Background: The introduction of antiretroviral therapy (ARV) has significantly improved the survival of people living with HIV (PLWH), increasing the proportion of individuals over 50 years old. This aging trend poses challenges, such as the development of age-related comorbidities and a higher prevalence of polypharmacy. The pharmacotherapeutic complexity, assessed using the Medication Regimen Complexity Index (MRCI), is crucial for identifying and optimizing treatment, especially in elderly and polymedicated patients.

Objective: The main objective was to assess the association between different ARV regimens and the time required to reach a high level of pharmacotherapeutic complexity in PLWH.
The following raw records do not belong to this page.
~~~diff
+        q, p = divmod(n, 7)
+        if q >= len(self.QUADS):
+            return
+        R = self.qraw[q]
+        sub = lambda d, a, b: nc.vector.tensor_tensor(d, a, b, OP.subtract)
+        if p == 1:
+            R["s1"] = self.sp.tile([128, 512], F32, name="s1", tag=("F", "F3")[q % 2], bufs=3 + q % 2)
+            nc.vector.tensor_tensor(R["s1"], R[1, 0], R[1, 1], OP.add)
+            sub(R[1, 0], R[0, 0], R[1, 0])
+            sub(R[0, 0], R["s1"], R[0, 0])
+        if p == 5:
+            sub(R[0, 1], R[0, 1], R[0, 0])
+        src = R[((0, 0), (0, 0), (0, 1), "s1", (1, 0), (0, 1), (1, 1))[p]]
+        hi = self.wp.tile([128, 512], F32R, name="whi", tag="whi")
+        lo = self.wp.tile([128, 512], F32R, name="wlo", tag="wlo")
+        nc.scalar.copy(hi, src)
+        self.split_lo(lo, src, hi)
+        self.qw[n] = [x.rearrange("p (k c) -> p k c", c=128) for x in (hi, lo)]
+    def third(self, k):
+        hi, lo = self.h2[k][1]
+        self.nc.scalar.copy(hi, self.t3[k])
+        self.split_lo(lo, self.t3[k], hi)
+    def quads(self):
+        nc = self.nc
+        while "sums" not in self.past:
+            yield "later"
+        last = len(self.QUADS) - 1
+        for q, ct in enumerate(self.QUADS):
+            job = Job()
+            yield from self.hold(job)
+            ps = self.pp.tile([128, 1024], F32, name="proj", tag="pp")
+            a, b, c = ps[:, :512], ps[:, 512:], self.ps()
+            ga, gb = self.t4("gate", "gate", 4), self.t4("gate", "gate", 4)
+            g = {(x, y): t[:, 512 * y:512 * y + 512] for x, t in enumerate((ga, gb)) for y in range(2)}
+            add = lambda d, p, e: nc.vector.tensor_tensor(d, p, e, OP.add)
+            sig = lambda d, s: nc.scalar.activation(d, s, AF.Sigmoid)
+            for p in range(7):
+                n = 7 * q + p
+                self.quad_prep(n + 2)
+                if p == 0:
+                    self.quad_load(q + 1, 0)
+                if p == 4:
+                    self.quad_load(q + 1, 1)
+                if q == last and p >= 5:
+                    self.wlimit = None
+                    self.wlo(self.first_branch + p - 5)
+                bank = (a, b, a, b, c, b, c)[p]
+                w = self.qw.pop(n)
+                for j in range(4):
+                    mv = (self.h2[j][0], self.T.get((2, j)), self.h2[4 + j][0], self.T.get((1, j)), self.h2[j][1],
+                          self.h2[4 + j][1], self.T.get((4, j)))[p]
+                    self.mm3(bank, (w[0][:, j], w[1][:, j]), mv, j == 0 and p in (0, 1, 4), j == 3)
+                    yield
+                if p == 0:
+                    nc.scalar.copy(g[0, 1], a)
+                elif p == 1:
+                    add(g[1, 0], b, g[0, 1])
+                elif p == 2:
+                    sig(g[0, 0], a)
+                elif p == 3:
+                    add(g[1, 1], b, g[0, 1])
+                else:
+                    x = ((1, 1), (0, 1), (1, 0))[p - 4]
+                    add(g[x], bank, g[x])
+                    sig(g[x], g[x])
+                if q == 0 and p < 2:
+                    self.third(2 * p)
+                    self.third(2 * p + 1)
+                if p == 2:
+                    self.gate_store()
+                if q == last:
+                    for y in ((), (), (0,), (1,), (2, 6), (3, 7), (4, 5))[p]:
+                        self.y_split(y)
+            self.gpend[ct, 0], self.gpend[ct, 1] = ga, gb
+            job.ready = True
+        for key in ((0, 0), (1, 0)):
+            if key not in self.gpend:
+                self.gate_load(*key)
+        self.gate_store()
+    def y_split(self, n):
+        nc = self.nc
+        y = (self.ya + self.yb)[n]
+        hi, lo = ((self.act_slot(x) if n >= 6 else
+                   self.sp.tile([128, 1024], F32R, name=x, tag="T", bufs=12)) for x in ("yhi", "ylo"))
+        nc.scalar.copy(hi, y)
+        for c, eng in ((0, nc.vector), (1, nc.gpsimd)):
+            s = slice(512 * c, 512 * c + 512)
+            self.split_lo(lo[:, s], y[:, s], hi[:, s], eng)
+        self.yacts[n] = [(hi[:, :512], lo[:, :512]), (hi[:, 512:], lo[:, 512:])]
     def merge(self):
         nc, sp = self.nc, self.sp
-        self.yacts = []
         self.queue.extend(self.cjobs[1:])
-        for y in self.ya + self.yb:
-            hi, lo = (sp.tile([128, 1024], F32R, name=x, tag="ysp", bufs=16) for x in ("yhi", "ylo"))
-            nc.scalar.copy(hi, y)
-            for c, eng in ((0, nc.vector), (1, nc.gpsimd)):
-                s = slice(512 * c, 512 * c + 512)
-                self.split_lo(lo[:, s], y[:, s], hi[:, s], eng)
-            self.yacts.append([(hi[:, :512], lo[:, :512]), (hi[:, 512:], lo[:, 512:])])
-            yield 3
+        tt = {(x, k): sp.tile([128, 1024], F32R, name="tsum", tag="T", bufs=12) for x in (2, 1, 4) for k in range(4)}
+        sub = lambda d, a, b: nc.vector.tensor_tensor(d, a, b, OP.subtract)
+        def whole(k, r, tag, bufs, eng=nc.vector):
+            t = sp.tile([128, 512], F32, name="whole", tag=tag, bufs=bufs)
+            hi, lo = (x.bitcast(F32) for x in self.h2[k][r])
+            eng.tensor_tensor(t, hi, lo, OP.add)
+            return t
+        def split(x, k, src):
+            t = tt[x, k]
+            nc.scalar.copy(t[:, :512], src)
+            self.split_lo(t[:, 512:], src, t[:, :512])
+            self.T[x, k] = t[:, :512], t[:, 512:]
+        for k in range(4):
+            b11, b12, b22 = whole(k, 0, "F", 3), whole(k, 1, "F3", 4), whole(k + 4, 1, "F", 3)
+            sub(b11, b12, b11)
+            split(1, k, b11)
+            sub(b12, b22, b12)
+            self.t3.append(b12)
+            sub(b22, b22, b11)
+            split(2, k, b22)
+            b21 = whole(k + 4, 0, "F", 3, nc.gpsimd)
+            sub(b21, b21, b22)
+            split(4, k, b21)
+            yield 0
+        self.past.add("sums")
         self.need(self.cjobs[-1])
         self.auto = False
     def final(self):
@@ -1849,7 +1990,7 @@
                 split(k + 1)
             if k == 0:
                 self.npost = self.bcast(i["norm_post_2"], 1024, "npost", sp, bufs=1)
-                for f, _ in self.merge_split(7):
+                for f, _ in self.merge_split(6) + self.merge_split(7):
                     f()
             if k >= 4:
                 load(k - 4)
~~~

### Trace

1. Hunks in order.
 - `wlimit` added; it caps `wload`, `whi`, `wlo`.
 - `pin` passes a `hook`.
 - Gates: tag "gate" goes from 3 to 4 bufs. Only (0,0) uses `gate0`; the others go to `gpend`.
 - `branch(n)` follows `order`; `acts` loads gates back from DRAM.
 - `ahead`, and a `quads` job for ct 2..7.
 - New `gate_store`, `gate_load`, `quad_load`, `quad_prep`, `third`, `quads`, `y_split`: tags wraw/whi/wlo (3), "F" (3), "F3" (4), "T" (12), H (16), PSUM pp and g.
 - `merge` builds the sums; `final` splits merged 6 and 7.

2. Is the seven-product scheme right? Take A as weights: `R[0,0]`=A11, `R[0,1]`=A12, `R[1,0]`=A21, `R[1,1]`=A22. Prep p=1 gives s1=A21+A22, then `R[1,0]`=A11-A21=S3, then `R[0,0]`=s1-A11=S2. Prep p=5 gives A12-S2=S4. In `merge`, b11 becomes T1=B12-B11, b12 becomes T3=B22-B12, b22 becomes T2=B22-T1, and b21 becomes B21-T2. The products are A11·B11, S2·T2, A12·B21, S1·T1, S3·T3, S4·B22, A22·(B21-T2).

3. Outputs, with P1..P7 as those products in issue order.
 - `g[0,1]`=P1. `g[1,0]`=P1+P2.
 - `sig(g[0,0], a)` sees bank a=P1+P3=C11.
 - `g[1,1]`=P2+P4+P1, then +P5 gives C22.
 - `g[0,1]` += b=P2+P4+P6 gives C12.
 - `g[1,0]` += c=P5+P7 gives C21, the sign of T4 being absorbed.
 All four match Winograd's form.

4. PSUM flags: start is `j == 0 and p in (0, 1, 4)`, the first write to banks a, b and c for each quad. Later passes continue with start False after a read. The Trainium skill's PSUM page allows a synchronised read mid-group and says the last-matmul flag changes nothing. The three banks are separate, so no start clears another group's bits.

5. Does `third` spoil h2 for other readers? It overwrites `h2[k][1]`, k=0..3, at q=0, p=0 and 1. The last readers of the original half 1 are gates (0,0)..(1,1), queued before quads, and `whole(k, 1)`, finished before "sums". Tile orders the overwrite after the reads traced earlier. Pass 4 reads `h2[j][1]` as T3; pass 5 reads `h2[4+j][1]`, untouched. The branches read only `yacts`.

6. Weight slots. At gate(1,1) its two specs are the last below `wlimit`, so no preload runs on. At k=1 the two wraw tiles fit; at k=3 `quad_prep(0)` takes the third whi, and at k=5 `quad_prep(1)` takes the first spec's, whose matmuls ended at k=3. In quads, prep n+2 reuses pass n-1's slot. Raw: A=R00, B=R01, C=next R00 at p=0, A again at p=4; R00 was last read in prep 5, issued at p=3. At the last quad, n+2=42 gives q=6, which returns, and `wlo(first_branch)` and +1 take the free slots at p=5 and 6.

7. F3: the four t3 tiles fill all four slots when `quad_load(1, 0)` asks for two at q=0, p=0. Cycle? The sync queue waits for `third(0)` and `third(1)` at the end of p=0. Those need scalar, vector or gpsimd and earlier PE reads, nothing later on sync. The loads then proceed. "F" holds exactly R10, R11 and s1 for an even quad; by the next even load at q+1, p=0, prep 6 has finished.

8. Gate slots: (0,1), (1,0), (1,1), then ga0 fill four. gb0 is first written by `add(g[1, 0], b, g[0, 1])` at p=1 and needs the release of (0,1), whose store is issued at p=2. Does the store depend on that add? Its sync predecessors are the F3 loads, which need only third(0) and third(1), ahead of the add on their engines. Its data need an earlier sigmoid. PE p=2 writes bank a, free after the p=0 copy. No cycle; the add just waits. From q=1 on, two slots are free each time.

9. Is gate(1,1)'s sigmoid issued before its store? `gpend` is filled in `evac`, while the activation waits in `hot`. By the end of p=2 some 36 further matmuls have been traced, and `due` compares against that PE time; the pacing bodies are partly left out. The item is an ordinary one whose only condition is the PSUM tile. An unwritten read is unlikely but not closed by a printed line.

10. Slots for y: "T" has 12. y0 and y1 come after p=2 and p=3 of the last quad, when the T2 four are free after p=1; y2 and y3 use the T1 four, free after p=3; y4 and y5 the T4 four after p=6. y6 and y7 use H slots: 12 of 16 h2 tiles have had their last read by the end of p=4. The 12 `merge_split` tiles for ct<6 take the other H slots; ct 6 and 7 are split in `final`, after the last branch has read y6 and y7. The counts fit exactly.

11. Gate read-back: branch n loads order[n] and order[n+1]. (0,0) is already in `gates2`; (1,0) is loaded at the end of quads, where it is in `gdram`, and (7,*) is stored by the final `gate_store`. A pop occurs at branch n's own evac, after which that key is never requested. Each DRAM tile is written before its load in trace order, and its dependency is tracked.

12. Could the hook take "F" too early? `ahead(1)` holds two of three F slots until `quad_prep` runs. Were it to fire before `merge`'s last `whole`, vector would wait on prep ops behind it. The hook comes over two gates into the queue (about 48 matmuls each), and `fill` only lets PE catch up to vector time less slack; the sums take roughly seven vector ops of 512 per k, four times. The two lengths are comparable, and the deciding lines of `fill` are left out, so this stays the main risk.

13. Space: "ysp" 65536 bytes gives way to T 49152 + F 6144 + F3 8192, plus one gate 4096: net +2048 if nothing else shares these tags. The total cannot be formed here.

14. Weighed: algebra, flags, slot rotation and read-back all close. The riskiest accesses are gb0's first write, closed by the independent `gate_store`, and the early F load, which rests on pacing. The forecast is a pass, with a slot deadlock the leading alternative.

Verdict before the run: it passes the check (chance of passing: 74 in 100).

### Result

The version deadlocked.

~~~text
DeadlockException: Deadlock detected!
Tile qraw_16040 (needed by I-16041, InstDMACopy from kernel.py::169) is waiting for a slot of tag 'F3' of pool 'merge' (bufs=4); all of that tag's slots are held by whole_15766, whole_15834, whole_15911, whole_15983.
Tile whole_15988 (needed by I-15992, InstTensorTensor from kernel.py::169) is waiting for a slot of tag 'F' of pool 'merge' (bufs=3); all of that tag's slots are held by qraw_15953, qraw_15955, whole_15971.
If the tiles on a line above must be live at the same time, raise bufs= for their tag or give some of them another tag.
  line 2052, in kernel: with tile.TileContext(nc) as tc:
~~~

Methods: A single-center observational analytical research study was conducted, including adult PLWH on active ARV from January 2010 to December 2021 with follow-up until December 2023. An analysis of the time to reach MRCI ≥11.25 was performed, followed by a Cox regression model to determine the influence of ARV on high MRCI.

Results: A total of 789 PLWH were included, median age of 52 years (interquartile range: 45-58). Overall, 195 patients had an MRCI value ≥11.25 with a mean time to reach it of 181.86 months (95% confidence interval [CI]: 176.24 to 187.49). Significant differences were observed in sex, advanced age, AIDS stage, presence of comorbidities, polypharmacy, and ARV-related variables. A multivariate Cox proportional hazards model showed an association between integrase inhibitor (INSTI)-containing regimens (hazard ratio [HR]: 1.83; 95% CI: 1.08 to 3.10) and non-nucleoside reverse transcriptase inhibitor (NNRTI)-based regimens (HR: 0.72; 95% CI: 0.52 to 0.98) with the time to reach high MRCI.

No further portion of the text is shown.